Comparison of MG192 variant sequences in this study revealed 11 discrete subvariable regions. The finding of different degrees of variability in these subvariable regions suggests that these regions had different intrinsic rates of sequence change or may have been under different levels of selective pressure. The high frequency of variation in the V4 and V6 regions suggests that these regions of the protein may be especially susceptible to attack by the host immune system. Interestingly, previous studies of serial in vitro passages of the M. genitalium type strain G37 has also found sequence changes in these two regions as well as in other subvariable regions (18, 21). Perhaps the spontaneous changes confer replicative advantages to the organism and may be necessary to produce escape variants under selection pressure from the host immune system as has been suggested from studies of other bacteria (38, 39). In the current study, analysis of the V4 and V6 regions in five sequential specimens obtained from one patient showed increased sequence diversity over the 14-month observation period (Fig. 2). Only 3 of 13 V4 variants were present at multiple time points, and this was also true for only 3 of 10 V6 variants. The presence of unique variants at only one time point suggests immune selection during infection. The persistence of a variant (Fig. 2, variant IV, for example; see also Fig. S2, variant A, in the supplemental material) over an observation period of about 1 year or longer is likely due to the lack of antigenicity of the V4 or V6 sequence in this variant. Given the similarities of the MgPa and TprK systems as described above, it would be of interest to investigate if the MG192 subvariable regions are targeted by the humoral response while the conserved flanking regions are targeted by T cell responses, as has been demonstrated for the TprK gene (40). Additionally, given that the MG192 protein together with the MG191 protein has been shown to play a role not only in cellular adhesion and terminal organelle development but also in regulating cell division (11, 41), it is likely that variation in the amino acid sequence also may occur in response to in vivo environmental changes and/or the availability of certain human cell types, thus optimizing cell adherence, motility, and cell division.

A limitation of the study lies in the method used to identify MG192 variants, which was based on sequencing plasmid clones following PCR amplification of clinical specimens, as has been described in previous studies of the MG192 and MG191 genes (16, 18, 20, 21) as well as of the variable antigen genes in other pathogens (42, 43).

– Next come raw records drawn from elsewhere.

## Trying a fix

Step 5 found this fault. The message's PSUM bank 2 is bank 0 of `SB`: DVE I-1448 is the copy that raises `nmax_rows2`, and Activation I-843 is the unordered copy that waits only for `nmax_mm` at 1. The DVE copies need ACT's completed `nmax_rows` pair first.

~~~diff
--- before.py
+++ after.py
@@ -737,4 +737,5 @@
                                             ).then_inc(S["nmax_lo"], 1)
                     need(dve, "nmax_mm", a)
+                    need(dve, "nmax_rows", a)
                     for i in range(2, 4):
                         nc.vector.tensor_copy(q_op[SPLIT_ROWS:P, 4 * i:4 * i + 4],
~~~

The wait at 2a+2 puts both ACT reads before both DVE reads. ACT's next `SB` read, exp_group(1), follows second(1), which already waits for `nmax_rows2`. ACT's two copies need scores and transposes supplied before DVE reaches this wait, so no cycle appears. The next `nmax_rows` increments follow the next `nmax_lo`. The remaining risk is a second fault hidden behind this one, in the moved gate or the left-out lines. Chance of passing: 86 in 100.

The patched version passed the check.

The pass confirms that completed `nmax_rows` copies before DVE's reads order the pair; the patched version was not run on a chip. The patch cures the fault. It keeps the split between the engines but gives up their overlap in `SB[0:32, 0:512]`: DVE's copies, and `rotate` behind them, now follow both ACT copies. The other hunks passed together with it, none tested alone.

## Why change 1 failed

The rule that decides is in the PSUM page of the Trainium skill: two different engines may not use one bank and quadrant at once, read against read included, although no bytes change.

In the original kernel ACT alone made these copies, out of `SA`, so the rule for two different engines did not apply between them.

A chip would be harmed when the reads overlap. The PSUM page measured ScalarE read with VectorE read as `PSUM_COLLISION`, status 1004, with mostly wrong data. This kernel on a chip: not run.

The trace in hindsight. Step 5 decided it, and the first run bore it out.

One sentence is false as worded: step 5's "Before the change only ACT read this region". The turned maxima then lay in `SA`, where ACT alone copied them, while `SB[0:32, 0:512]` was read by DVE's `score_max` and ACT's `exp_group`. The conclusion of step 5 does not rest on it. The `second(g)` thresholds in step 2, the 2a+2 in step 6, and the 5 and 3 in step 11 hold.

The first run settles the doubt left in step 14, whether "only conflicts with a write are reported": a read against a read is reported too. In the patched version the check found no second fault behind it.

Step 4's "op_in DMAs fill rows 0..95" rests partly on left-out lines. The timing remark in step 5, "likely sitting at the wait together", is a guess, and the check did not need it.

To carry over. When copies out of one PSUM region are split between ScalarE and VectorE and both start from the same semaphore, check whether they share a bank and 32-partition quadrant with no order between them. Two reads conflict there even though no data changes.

This method is relatively insensitive for the detection of minority sequence populations. To overcome this limitation and improve the efficiency of variant identification, high-throughput next-generation sequencing (NGS) technologies would appear to be the answer. However, the short read length and high data volume from NGS technologies create problems for assembling highly repetitive sequences (44). In our genome sequencing studies of M. genitalium (45) and Pneumocystis (L. Ma et al., unpublished data; also http://www.broadinstitute.org/annotation/genome/Pneumocystis_group.2/MultiHome.html), we found that it is impossible to assemble highly repetitive sequences (>1.5 kb) using short reads generated by the 454 and Illumina platforms. One potential alternative approach is the newly developed PacBio SMRT sequencing technology, which is able to generate sequence reads longer than 3 kb (46). However, currently this technology is not widely available or affordable and requires sophisticated bioinformatics analysis, especially in relation to the correction of the high error rate of sequence reads inherent in this technology (46).